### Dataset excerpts
#####
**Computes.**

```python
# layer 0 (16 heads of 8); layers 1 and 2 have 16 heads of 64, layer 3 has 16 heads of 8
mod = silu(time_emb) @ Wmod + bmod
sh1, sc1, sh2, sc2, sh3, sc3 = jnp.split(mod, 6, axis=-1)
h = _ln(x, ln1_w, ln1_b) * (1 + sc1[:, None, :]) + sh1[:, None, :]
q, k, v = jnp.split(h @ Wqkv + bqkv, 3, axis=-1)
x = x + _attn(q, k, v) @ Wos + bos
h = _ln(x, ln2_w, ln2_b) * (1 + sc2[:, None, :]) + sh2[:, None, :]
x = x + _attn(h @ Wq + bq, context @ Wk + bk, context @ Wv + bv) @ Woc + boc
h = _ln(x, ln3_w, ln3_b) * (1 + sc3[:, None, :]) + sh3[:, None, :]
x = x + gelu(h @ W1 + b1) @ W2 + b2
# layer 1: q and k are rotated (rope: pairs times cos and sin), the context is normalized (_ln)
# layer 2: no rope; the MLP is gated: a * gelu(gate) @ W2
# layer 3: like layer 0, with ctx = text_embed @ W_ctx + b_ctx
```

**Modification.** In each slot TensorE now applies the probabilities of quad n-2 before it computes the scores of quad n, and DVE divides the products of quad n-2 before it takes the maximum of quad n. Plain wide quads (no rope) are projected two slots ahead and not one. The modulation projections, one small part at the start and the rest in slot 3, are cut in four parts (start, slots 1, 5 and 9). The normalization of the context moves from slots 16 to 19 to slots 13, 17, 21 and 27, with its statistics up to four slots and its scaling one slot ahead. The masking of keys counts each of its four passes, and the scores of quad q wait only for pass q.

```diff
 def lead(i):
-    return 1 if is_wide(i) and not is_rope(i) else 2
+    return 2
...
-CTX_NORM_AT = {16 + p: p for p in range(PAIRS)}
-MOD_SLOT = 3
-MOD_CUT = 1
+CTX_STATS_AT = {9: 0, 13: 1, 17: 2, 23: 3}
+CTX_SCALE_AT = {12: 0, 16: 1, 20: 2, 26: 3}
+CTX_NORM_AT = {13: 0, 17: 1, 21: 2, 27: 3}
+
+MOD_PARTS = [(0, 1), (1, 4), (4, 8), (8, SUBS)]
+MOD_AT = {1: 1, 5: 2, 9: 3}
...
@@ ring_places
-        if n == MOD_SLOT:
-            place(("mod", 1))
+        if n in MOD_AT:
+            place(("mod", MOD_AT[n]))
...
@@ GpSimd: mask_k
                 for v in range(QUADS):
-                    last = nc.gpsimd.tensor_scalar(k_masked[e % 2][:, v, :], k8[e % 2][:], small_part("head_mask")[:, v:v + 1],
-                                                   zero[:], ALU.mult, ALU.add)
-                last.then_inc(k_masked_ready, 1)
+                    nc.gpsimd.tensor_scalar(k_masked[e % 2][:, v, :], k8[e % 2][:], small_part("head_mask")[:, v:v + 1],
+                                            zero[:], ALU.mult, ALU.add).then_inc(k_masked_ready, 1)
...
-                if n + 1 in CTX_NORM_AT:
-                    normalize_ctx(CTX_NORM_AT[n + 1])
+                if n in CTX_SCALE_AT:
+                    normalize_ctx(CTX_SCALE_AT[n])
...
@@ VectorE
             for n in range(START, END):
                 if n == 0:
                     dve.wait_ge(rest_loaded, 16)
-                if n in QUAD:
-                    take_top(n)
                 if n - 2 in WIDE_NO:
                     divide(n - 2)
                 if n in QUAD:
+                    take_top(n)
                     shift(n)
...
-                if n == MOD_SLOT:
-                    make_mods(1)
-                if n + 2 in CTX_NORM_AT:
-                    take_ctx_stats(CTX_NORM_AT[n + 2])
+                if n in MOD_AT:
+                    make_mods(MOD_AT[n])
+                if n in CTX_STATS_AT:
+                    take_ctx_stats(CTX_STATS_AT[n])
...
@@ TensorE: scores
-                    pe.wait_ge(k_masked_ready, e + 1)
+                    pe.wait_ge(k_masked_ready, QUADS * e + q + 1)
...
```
#####
### TASK DESCRIPTION
Provide the number of lines in the records above that contain the word "scores", with no additional words.

### OUTPUT OF THE EXERCISE
2